Source typing with Pydantic

dlt sources yield records as plain dicts by default — convenient for bootstrap, but there's no contract between what the upstream API sends and what lands in DuckDB. When an API renames a field or flips a type, the drift only surfaces downstream when a SQLMesh test or Soda contract fails, hours or days after the bad record loads.

The fix is a Pydantic model at the @dlt.resource boundary. The resource validates each record through the model before yielding. Upstream drift raises pydantic.ValidationError at extract time, before dlt writes anything.

Pilot: eBird RecentObservation

The canonical example is packages/databox-sources/databox_sources/ebird/models.py, which defines RecentObservation for the eBird recent/notable endpoints. Key shape decisions:

  • AliasChoices for input, explicit wire names for output. The API sends subId, howMany, etc.; the legacy dlt resource yielded the same camelCase keys so dlt's normalizer could lowercase and snake_case them on write. The model accepts either form on input (camelCase or snake_case) via validation_alias=AliasChoices(...), and emits the legacy wire shape via to_record(). This keeps the DuckDB schema bit-for-bit identical during the migration.
  • extra="ignore". Upstream adding a field (e.g. a new hasRichMedia) must not break the extract. The model silently drops unknown keys.
  • populate_by_name=True. Lets tests pass either API names or Python names.
  • Defaults on optional fields. how_many is genuinely absent when an observer reports an "X" count; making it int | None with default=None reflects that. Similarly for obs_valid and friends.

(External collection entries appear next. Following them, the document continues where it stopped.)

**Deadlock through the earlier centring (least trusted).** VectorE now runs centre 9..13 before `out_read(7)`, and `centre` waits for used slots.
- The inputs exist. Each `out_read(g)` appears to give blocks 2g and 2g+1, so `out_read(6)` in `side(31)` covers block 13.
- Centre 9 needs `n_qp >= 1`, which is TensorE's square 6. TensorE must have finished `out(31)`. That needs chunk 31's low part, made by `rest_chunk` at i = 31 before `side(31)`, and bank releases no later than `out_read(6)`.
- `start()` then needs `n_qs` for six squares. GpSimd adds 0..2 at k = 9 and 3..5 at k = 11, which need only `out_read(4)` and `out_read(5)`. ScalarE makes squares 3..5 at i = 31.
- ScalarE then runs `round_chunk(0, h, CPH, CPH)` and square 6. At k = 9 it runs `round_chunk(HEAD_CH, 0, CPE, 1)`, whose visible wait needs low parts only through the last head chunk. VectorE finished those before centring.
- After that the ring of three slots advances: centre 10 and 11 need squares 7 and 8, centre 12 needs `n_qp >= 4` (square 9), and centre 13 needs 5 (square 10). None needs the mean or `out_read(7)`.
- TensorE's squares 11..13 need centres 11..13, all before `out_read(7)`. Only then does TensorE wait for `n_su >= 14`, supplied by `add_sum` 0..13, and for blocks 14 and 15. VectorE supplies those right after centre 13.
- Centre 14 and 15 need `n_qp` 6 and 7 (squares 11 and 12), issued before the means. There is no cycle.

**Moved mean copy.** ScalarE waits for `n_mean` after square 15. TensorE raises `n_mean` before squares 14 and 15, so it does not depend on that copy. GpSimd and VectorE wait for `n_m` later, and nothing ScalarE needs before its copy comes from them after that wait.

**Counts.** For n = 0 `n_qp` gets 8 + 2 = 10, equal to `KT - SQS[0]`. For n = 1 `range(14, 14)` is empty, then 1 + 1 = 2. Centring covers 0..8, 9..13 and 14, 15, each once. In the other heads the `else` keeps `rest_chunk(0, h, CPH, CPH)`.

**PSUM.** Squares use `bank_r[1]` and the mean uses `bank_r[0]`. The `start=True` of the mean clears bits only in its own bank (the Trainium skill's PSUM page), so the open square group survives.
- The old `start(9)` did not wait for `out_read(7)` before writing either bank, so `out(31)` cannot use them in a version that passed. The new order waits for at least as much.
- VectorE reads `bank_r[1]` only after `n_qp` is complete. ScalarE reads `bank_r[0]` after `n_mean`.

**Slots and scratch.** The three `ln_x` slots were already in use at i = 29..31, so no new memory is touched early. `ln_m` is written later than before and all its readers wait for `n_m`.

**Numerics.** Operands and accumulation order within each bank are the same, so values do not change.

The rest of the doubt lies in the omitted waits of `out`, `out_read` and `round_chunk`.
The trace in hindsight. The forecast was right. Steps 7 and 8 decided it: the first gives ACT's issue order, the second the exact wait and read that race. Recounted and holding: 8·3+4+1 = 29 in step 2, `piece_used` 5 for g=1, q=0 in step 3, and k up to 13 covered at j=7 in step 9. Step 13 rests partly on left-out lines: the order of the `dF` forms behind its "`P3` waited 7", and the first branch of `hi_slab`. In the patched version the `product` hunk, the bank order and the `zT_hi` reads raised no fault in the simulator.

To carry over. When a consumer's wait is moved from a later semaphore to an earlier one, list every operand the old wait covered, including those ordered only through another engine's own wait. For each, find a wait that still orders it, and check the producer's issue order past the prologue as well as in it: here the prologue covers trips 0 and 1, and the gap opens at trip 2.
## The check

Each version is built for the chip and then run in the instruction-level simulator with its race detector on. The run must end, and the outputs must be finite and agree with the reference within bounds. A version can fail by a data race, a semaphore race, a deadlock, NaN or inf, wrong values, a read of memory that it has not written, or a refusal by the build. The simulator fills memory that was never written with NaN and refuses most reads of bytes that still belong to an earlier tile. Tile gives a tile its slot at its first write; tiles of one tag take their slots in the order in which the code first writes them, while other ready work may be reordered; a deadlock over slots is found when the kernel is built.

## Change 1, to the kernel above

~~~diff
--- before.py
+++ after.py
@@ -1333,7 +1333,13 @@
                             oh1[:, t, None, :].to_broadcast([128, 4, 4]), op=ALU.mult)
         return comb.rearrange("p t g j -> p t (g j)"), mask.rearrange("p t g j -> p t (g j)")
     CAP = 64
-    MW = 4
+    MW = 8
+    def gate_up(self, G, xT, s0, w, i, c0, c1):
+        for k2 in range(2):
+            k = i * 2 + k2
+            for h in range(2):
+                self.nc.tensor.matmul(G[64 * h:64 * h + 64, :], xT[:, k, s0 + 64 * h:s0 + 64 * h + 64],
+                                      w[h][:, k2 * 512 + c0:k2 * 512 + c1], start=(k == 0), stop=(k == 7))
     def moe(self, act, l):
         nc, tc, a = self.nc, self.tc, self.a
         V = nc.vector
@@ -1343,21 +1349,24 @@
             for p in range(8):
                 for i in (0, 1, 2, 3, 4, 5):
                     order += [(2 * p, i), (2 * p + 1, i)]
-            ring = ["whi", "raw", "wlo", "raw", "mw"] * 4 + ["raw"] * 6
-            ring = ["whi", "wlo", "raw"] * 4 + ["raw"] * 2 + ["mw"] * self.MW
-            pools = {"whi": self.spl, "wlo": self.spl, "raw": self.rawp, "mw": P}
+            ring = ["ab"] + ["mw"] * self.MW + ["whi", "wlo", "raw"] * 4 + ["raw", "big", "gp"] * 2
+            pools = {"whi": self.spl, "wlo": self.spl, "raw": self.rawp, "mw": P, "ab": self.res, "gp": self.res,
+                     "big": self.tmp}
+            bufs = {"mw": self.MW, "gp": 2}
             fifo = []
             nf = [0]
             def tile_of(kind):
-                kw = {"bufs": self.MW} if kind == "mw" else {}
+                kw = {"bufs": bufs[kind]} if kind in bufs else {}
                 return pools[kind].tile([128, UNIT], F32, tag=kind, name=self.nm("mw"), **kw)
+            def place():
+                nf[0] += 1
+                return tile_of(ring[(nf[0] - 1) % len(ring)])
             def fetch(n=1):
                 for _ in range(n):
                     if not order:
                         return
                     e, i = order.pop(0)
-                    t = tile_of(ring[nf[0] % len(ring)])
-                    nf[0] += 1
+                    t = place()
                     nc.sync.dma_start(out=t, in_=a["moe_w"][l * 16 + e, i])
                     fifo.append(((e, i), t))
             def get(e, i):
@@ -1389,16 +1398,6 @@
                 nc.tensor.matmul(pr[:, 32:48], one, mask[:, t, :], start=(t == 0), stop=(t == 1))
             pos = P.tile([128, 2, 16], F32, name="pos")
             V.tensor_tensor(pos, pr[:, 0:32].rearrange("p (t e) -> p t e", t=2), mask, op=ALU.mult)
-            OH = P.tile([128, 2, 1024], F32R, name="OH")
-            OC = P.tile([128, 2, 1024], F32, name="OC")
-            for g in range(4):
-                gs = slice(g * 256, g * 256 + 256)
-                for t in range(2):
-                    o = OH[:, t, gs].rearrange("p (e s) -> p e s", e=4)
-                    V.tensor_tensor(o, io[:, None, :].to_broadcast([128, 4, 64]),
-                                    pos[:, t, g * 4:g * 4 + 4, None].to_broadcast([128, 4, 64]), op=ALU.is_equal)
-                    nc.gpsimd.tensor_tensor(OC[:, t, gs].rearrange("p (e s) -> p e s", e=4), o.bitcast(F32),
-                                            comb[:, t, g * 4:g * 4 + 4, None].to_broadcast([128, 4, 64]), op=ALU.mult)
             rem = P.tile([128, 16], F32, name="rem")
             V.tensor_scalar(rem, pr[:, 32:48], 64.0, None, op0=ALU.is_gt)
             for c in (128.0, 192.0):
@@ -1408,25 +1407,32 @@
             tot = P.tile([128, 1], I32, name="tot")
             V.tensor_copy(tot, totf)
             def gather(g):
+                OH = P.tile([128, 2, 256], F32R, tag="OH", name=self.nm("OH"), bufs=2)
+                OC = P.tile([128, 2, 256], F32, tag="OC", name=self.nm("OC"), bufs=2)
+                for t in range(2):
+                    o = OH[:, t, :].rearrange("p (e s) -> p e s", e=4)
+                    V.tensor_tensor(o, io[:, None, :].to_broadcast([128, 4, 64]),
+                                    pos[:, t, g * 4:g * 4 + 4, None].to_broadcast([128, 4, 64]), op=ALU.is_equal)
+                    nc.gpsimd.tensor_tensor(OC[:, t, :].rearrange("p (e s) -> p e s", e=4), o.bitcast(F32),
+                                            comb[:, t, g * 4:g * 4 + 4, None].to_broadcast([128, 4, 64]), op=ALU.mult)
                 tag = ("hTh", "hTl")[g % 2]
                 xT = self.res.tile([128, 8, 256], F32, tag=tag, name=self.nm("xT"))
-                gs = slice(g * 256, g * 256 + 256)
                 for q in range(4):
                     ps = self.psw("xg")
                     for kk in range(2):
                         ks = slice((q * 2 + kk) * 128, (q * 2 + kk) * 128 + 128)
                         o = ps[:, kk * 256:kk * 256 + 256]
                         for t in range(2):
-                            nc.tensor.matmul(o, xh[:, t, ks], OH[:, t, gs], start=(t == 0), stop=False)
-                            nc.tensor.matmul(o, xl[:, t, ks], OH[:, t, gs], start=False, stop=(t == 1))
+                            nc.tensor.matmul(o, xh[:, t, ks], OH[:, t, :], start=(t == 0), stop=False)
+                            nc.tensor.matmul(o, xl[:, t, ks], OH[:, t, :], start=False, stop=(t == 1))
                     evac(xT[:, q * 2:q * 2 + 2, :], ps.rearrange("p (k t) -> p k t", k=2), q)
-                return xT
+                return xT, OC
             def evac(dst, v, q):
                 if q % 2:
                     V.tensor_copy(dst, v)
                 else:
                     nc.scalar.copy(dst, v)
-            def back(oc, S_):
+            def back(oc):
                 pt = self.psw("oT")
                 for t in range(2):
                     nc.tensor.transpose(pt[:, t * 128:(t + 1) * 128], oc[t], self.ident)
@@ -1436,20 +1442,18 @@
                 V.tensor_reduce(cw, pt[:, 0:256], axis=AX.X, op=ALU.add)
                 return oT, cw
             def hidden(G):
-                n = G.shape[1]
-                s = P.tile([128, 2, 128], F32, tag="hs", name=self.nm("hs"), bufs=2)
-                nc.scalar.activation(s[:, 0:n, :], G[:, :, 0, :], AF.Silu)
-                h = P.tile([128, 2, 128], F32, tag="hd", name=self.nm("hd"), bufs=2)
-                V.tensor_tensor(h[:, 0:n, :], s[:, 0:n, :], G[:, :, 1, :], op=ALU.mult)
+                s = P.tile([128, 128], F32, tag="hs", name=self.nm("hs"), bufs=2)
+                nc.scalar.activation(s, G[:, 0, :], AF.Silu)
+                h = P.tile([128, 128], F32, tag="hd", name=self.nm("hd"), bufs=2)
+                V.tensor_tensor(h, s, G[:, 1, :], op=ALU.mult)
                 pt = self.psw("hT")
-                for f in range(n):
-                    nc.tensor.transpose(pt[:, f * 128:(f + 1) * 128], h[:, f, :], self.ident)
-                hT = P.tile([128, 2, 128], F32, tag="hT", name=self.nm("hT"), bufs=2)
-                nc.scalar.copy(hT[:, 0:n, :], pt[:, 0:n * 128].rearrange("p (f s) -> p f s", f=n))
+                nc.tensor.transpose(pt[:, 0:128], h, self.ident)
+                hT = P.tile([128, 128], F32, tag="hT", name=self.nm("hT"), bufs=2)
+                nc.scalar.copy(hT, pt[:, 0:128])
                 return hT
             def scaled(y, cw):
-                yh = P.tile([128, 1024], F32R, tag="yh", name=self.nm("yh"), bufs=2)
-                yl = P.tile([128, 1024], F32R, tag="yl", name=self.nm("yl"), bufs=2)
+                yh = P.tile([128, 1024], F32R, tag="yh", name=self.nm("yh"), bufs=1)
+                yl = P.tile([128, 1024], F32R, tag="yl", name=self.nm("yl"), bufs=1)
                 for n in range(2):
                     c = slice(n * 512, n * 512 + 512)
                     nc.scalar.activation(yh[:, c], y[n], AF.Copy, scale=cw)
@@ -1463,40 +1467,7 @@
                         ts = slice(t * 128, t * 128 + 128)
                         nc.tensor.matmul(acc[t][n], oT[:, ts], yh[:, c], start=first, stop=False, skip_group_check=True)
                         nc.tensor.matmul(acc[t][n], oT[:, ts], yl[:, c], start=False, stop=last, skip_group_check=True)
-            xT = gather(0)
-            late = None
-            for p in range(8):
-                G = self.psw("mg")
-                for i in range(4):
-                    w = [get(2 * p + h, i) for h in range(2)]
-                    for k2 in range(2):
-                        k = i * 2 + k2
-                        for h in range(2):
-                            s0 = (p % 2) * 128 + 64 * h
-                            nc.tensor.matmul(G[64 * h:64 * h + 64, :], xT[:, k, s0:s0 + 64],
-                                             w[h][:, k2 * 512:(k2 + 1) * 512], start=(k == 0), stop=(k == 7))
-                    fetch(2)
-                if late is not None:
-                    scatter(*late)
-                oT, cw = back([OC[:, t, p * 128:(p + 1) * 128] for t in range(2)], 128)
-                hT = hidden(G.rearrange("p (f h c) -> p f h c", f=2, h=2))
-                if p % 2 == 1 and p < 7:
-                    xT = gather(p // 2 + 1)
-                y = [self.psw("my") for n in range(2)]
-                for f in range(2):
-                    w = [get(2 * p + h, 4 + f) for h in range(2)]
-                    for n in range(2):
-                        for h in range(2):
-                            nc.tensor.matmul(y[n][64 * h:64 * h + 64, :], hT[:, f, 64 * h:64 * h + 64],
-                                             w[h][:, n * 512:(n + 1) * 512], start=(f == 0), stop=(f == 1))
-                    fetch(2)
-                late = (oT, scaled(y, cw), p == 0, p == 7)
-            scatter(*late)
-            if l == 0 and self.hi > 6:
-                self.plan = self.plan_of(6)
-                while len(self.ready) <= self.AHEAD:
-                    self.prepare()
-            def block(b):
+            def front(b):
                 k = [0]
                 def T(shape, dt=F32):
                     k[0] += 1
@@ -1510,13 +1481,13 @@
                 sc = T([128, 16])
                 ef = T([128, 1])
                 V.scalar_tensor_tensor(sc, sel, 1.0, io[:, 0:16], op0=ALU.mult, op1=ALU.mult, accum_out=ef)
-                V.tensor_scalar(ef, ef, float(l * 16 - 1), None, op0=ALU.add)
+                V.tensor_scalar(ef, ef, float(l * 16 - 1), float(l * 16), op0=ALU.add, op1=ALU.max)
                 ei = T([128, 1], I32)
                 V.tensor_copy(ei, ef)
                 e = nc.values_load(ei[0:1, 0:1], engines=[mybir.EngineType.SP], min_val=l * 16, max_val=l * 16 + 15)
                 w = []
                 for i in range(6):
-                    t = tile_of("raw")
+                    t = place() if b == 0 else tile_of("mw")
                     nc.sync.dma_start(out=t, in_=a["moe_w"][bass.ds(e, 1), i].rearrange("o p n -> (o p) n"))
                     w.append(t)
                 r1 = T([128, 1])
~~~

How a resource uses the model

Inside source.py, the process_observation helper validates each record and returns a dict-shaped payload keyed by the legacy wire names:

def process_observation(obs, region, is_notable=False):
    enriched = dict(obs)
    enriched["_region_code"] = region
    enriched["_loaded_at"] = pendulum.now().isoformat()
    enriched["_observation_date"] = obs.get("obsDt")
    enriched["_is_notable"] = is_notable
    return RecentObservation.model_validate(enriched).to_record()

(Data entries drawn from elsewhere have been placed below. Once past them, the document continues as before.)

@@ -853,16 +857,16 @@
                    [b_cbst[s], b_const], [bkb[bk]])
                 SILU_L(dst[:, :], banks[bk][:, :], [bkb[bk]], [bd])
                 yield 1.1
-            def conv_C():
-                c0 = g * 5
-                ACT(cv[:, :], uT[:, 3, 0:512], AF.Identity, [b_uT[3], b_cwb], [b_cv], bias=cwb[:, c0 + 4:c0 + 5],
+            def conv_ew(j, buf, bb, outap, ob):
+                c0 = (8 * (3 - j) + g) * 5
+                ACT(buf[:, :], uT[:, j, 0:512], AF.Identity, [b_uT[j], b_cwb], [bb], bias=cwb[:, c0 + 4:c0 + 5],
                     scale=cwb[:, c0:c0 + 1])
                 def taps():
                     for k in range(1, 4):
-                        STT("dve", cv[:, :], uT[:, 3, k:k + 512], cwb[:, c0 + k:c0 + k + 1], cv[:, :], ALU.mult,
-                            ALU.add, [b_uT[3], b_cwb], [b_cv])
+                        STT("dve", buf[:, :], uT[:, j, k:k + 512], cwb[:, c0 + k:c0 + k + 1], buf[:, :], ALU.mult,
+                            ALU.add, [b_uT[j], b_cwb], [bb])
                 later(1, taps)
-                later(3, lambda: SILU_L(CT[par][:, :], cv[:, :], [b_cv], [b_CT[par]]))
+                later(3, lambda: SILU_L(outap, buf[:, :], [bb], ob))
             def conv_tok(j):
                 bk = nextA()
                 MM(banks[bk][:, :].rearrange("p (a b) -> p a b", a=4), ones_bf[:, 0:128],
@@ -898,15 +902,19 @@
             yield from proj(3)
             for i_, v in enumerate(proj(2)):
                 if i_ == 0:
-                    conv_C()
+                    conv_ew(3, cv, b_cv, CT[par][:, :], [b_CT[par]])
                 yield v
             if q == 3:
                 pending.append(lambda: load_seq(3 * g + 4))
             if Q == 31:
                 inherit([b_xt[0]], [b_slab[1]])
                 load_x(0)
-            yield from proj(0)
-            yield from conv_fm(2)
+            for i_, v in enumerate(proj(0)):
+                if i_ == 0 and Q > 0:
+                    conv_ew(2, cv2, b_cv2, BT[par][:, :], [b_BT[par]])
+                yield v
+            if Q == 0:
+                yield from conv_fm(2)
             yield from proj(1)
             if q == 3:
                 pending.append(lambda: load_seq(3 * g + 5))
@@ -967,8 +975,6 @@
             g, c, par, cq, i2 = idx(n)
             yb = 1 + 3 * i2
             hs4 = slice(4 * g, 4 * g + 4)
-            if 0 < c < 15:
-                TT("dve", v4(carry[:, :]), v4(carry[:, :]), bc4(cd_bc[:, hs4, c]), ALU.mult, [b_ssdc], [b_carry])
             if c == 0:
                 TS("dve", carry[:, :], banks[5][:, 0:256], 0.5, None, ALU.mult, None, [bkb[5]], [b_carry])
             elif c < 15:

The resource keeps its explicit columns={...} hint (the model's Python field names don't round-trip 1:1 to the legacy underscore-prefixed metadata columns, so columns=RecentObservation is deferred). Validation is still the primary drift-detection mechanism; columns= is just a type pin for three numeric fields dlt can't infer safely.

When to add a model

Reach for a model when:

  • the resource hits an external API you don't control
  • the resource yields records with more than ~5 meaningful fields
  • downstream consumers (staging views, Soda contracts) would silently accept a renamed or re-typed field

Skip the model when:

  • the resource reads local files you fully control
  • the yielded shape is a trivial {key, value} pair
  • the upstream schema is already typed via an SDK

Relationship to Soda contracts

Pydantic at the source is the first line of defense: it catches type and required-field drift before the record lands. Soda contracts on the staging view are the second line: they catch semantic drift (row counts, freshness windows, value ranges) on what dlt did write.

Both are valuable. Pydantic fails closed earlier; Soda catches the things types alone can't express.

Next steps

This is a pilot. Follow-up work (not yet ticketed):

  1. Extend to the other eBird resources (species_list, hotspots, taxonomy, region_stats).
  2. Add models for the NOAA, USGS, and USGS earthquakes sources.
  3. Revisit columns=ModelClass once we settle on a shared convention for dlt load-metadata fields (the _region_code / _loaded_at pattern).